* _Task requirements_
Look through the listing for the string "squares" and copy out every line that holds it.

=== Data section ===

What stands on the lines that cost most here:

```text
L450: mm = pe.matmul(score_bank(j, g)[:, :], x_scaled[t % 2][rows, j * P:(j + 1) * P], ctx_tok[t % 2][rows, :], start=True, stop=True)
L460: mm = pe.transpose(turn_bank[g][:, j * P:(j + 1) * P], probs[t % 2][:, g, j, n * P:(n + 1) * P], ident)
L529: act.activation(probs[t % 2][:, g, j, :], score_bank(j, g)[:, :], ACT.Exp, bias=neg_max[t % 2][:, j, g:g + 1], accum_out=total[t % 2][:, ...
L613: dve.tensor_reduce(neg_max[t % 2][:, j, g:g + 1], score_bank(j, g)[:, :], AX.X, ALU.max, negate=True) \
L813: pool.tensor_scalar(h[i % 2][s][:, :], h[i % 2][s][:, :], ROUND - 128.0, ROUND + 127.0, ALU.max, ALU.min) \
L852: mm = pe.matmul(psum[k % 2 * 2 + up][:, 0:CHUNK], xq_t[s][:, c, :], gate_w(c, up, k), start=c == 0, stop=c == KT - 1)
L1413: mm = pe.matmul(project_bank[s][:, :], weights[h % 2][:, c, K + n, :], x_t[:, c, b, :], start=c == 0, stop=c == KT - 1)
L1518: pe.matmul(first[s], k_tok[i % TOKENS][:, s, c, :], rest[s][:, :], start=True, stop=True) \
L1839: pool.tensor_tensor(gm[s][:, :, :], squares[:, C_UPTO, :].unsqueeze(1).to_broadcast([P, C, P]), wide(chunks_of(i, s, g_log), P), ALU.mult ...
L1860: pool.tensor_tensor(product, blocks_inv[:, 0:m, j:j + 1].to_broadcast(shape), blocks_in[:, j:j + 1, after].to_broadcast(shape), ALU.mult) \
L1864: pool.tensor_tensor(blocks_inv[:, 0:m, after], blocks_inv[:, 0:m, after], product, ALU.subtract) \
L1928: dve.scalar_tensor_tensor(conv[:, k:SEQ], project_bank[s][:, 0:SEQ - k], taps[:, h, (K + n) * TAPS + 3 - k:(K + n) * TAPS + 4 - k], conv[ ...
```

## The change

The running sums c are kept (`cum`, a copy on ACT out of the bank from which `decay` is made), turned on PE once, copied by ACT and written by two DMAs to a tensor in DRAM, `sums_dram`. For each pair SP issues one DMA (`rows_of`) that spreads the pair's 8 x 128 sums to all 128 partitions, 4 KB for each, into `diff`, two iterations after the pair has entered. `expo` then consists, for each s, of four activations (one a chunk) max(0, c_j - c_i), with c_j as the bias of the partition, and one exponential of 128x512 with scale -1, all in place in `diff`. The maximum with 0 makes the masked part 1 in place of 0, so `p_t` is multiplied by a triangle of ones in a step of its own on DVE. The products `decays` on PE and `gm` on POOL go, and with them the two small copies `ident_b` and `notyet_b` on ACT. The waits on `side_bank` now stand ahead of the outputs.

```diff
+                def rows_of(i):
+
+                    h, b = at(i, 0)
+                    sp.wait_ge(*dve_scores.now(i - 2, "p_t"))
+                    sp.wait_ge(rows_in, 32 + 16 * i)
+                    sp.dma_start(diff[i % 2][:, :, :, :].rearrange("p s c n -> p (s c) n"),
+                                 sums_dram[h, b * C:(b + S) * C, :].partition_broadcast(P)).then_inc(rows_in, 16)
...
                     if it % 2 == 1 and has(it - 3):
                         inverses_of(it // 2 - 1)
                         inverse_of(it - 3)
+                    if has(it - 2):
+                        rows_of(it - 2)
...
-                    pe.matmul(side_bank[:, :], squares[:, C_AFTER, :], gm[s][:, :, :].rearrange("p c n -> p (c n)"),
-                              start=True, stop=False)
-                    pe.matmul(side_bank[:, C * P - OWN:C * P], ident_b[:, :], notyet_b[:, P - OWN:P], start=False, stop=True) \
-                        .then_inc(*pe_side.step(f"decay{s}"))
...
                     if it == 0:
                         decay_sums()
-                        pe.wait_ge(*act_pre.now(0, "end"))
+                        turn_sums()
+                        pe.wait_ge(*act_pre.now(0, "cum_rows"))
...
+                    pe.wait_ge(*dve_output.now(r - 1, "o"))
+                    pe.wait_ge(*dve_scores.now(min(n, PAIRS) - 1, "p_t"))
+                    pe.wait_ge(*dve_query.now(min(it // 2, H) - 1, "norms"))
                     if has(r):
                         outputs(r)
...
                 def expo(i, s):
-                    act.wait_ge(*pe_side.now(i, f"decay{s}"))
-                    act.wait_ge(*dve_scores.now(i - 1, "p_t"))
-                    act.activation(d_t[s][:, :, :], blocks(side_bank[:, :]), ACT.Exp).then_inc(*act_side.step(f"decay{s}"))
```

===

* _Response to the exercise_
L1839: pool.tensor_tensor(gm[s][:, :, :], squares[:, C_UPTO, :].unsqueeze(1).to_broadcast([P, C, P]), wide(chunks_of(i, s, g_log), P), ALU.mult ...
-                    pe.matmul(side_bank[:, :], squares[:, C_AFTER, :], gm[s][:, :, :].rearrange("p c n -> p (c n)"),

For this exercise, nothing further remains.